DisuguaglianzeLa climatologa: «Sì alla lotta per il clima, ma prioritaria quella al sessismo»
hm, ats
29.12.2023 - 17:01
La lotta contro il sessismo, il razzismo e le ingiustizie è in ultima analisi più importante di quella contro i cambiamenti climatici, perché la seconda non può andare in porto senza la prima.
hm, ats
29.12.2023, 17:01
29.12.2023, 17:10
SDA
È la posizione della fisica e climatologa Friederike Otto, che punta anche il dito contro una ricerca climatica «dominata da uomini bianchi», non esitando a parlare di «strutture coloniali-fossili».
«Quando si discute di cambiamenti climatici e di misure di protezione del clima si finge sempre che lo status quo sia il migliore dei mondi possibili», argomenta la 41enne in un'intervista pubblicata oggi dal Tages-Anzeiger (TA).
«Tutto ciò che si discosta dallo status quo – rinuncia alla carne, centri urbani senza auto, sistemi di riscaldamento diversi – viene percepito come un sacrificio, come un attacco ai nostri valori, alla nostra cultura, alle nostre tradizioni. Ma il mondo così com'è ora funziona solo con lo sfruttamento delle risorse fossili e lo sfruttamento del sud globale».
«Sessismo, razzismo e così via sono le dimensioni della disuguaglianza», prosegue la specialista tedesca con diploma in fisica a Potsdam e successivi studi in filosofia all'università di Berlino. «Quanto meno equo è l'accesso alle risorse e alle informazioni, tanto più una società è vulnerabile agli effetti di eventi atmosferici come le ondate di calore o le forti precipitazioni, che diventeranno ancora più estremi a causa dei cambiamenti climatici».
«Di conseguenza, la nostra società globale perpetua la disuguaglianza in molti aspetti invece di superarla, cosa che porta agli effetti estremamente ingiusti del cambiamento climatico. Per questo motivo definisco questo inquadramento una narrazione coloniale-fossile».
Il legame tra cambiamento climatico e sessismo
Ma il cambiamento climatico – chiede il giornalista di TA – cosa c'entra con il sessismo? «Il nesso è evidente, ad esempio, durante le ondate di calore nell'Africa rurale, soprattutto in Gambia. Le strutture sociali sono molto patriarcali. Uomini e donne hanno ruoli chiaramente separati. Le donne sono responsabili dell'alimentazione della famiglia: ciò significa che devono uscire nei campi con qualsiasi tempo. È qui che sono più drasticamente esposte agli effetti di un'ondata di calore. Quando arrivano i soldi degli aiuti, vanno sempre al capofamiglia: quasi sempre si tratta di un uomo. Questo aumenta le tensioni tra i sessi. Situazioni simili si trovano in gran parte dell'Asia».
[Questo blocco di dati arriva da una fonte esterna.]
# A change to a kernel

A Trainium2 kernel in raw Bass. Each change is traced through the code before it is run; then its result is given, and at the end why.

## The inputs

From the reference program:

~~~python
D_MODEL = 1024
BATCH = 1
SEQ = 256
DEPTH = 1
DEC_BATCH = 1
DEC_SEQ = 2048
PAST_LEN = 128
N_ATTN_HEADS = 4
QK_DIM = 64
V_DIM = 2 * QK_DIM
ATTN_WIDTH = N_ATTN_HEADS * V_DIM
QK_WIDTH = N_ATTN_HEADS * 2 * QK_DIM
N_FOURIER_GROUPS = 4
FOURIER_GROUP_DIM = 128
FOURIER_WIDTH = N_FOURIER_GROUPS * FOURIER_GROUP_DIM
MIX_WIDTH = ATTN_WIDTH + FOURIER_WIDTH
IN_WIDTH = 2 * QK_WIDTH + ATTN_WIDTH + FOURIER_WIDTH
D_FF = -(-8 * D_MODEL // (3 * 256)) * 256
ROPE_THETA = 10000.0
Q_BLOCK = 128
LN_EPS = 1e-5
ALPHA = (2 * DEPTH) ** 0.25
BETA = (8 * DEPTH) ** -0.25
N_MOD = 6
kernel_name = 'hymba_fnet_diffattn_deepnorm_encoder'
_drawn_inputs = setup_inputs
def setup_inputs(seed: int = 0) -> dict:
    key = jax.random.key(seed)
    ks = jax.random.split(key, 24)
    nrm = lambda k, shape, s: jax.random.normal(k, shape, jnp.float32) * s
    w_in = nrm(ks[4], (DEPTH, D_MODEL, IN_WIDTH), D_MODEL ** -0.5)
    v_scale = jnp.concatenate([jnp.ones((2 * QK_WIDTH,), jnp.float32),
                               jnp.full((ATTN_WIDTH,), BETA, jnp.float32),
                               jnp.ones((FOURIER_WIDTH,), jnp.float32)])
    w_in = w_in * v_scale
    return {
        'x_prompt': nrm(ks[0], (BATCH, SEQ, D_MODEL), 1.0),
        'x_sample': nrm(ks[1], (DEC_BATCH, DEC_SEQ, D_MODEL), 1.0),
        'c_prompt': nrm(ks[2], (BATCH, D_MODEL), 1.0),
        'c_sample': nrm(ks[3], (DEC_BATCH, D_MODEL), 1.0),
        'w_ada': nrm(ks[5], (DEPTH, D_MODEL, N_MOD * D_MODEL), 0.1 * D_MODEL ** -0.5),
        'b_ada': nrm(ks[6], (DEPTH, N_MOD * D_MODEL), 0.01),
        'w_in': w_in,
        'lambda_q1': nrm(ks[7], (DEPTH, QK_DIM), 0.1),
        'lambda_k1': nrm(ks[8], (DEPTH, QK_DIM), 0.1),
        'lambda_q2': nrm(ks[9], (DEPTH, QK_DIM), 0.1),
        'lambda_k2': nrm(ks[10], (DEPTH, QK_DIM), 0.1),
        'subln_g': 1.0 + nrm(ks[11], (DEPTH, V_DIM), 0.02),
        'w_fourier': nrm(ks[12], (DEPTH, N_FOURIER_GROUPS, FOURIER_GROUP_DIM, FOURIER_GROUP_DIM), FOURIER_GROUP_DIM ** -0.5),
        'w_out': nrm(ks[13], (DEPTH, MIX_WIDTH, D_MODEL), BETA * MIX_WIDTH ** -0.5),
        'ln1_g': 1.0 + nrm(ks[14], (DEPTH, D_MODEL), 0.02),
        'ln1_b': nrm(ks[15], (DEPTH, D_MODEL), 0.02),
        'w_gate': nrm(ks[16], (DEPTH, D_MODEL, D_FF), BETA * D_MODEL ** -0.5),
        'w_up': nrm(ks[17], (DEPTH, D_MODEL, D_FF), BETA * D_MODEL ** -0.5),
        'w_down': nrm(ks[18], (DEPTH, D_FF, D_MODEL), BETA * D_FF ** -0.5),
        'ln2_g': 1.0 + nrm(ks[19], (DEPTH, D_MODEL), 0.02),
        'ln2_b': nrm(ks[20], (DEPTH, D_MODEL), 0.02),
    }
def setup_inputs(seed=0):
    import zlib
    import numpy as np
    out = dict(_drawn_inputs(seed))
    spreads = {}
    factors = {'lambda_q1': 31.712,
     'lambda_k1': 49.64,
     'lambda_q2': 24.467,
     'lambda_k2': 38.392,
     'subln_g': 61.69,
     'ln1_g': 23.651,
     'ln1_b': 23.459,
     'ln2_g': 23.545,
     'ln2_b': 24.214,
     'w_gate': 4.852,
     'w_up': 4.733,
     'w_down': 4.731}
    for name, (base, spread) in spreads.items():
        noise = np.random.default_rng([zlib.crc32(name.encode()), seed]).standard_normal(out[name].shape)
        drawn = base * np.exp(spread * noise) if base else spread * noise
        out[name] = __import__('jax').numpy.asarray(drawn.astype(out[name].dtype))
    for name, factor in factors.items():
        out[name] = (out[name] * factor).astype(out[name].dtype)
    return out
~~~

La ricercatrice, che è stata una delle autrici principali del sesto rapporto IPCC sui cambiamenti climatici, critica anche il suo stesso ambiente accademico. «Perché la ricerca sul clima è dominata dal Nord globale e da uomini bianchi, la maggior parte dei quali ha una formazione scientifica», sostiene. «Questo porta a una prospettiva distorta. Ci sono innumerevoli pubblicazioni sui cambiamenti fisici dell'atmosfera, ma quasi nulla sulla vulnerabilità delle società locali ai cambiamenti climatici e ai fenomeni meteorologici estremi, e certamente non sul Sud globale, dove la vulnerabilità è maggiore».
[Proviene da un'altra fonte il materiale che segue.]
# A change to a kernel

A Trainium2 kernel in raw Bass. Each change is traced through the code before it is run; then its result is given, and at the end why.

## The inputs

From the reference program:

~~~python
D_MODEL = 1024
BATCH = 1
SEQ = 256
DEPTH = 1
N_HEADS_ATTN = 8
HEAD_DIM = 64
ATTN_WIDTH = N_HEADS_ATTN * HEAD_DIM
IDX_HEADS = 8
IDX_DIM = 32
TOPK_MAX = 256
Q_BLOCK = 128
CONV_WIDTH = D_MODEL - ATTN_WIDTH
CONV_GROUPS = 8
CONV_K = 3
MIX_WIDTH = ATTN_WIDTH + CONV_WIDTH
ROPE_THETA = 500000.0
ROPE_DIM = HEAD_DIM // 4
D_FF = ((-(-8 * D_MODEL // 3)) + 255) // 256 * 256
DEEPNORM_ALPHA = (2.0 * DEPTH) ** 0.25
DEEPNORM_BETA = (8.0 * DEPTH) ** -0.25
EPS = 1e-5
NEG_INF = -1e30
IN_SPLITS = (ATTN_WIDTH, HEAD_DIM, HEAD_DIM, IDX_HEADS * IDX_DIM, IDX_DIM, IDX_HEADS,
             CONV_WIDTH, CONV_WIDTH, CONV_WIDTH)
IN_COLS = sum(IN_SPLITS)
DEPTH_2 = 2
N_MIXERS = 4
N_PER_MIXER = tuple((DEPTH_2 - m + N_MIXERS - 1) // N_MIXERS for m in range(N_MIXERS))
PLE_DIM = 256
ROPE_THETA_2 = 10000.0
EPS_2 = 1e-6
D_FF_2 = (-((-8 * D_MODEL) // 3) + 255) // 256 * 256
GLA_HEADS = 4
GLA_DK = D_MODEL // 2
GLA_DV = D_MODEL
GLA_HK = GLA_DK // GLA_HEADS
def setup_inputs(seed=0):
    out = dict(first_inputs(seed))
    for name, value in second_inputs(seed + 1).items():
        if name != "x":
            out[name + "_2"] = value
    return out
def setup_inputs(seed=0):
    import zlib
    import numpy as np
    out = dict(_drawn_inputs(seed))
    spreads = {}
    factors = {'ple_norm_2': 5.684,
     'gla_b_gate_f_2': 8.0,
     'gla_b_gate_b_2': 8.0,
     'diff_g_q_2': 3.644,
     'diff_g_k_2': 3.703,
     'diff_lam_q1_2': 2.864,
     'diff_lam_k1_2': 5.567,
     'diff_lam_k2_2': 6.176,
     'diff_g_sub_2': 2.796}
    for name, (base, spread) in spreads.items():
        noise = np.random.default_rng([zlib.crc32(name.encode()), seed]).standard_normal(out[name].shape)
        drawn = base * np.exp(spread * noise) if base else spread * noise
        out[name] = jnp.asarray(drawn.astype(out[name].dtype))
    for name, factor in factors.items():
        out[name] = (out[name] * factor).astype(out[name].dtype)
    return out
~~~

La tesi di Otto: il cambiamento climatico è un problema così grande solo perché esistevano ed esistono ancora strutture patriarcali e coloniali. «Ciò che trasforma gli eventi meteorologici in disastri, con o senza cambiamenti climatici, è la vulnerabilità della popolazione. E questa vulnerabilità è legata alle strutture che il colonialismo e il capitalismo hanno creato».
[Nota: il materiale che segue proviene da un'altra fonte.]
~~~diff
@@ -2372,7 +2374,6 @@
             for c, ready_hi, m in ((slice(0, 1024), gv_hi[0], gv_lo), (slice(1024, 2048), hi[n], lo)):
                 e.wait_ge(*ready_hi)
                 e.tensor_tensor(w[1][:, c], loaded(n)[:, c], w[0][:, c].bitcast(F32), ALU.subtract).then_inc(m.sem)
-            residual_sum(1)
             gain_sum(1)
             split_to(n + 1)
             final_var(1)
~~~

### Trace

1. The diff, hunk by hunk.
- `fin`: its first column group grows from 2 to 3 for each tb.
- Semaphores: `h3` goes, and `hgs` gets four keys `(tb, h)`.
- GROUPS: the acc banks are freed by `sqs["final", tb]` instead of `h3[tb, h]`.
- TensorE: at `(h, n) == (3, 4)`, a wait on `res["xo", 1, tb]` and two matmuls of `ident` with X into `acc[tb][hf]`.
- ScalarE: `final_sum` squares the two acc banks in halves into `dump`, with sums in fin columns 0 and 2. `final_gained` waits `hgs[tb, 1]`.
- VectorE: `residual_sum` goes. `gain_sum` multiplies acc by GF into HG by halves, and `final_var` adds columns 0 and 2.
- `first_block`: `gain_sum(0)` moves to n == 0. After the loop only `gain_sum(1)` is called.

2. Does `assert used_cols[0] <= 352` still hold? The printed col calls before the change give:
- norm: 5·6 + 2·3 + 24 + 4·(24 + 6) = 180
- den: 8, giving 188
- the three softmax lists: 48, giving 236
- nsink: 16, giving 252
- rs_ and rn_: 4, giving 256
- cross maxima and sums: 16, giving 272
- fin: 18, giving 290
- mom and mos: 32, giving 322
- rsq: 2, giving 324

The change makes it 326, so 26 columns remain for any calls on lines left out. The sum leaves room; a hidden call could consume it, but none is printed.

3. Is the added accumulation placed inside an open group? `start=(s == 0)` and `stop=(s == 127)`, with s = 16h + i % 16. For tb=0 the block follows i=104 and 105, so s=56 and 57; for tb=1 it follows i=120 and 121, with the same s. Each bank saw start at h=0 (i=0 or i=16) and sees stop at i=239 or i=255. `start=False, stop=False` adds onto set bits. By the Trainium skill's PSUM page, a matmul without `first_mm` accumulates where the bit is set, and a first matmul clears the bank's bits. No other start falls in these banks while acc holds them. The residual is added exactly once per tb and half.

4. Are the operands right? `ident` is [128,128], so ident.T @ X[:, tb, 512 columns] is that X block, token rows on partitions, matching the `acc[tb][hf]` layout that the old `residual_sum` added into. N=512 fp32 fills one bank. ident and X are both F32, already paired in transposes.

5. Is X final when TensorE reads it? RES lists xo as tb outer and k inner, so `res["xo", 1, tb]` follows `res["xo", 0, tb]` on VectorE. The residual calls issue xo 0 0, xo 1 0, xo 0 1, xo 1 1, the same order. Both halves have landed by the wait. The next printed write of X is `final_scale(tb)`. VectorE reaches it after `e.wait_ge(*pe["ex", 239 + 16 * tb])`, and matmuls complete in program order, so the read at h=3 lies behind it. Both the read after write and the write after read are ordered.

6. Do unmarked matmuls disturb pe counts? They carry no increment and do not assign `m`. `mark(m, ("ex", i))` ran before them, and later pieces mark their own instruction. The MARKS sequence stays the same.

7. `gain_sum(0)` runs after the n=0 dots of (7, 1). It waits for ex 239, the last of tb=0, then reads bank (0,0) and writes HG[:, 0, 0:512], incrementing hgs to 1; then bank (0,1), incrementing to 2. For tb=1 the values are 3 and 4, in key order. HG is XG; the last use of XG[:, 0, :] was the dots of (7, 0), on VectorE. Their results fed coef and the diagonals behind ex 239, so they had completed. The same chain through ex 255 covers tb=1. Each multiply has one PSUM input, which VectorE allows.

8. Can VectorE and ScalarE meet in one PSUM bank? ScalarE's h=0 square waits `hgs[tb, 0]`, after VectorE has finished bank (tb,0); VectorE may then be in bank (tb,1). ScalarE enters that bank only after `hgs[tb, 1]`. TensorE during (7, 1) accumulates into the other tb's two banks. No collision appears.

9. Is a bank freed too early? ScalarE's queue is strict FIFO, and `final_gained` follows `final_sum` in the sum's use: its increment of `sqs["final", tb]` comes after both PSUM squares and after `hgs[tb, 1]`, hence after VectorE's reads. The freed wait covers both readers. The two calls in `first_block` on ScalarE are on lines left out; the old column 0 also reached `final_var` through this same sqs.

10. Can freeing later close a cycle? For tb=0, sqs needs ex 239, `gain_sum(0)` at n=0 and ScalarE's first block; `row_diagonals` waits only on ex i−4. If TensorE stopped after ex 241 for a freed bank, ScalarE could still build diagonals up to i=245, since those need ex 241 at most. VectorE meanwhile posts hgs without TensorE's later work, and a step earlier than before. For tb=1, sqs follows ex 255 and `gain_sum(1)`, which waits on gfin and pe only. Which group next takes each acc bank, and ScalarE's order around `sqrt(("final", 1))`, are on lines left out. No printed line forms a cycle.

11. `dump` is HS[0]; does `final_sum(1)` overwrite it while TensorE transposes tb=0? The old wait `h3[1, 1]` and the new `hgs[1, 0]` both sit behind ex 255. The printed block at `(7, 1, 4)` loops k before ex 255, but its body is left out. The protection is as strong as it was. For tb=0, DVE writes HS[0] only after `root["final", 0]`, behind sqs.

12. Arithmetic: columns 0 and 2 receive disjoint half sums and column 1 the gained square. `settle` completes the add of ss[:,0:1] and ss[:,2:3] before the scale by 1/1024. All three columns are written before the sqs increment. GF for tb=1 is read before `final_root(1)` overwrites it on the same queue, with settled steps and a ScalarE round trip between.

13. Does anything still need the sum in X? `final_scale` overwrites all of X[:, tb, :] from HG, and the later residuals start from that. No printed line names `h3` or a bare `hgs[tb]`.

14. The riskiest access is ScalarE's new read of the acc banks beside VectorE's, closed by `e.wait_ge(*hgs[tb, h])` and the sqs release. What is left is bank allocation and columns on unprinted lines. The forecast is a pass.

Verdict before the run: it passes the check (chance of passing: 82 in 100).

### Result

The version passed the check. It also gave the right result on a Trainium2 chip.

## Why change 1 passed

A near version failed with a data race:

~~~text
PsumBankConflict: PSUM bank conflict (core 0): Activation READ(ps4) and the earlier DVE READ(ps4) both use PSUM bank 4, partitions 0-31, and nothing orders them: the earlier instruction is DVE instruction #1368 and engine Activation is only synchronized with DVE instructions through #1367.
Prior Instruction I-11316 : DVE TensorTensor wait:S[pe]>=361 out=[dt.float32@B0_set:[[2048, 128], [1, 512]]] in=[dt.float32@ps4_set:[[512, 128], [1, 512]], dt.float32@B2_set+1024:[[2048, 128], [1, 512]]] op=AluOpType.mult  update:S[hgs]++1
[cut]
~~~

È quindi più importante combattere l'ingiustizia che ridurre le emissioni di CO2? «Entrambe le cose sono necessarie», puntualizza l'intervistata. «Ma in realtà dobbiamo concentrarci di più sui problemi di disuguaglianza e ingiustizia. Perché non saremo in grado di ridurre le emissioni se non cambiamo le nostre strutture sociali. E anche se riduciamo le emissioni, sarà poco utile se non combattiamo contemporaneamente le disparità e quindi eliminiamo la vulnerabilità di coloro che sono particolarmente colpiti dai cambiamenti climatici e dalle condizioni meteorologiche estreme», conclude Otto, autrice fra l'altro del recente saggio «Klimaungerechtigkeit – Was die Klimakatastrophe mit Kapitalismus, Rassismus und Sexismus zu tun hat» (Ingiustizia climatica – Cosa c'entra la catastrofe climatica con il capitalismo, il razzismo e il sessismo), non tradotto in italiano.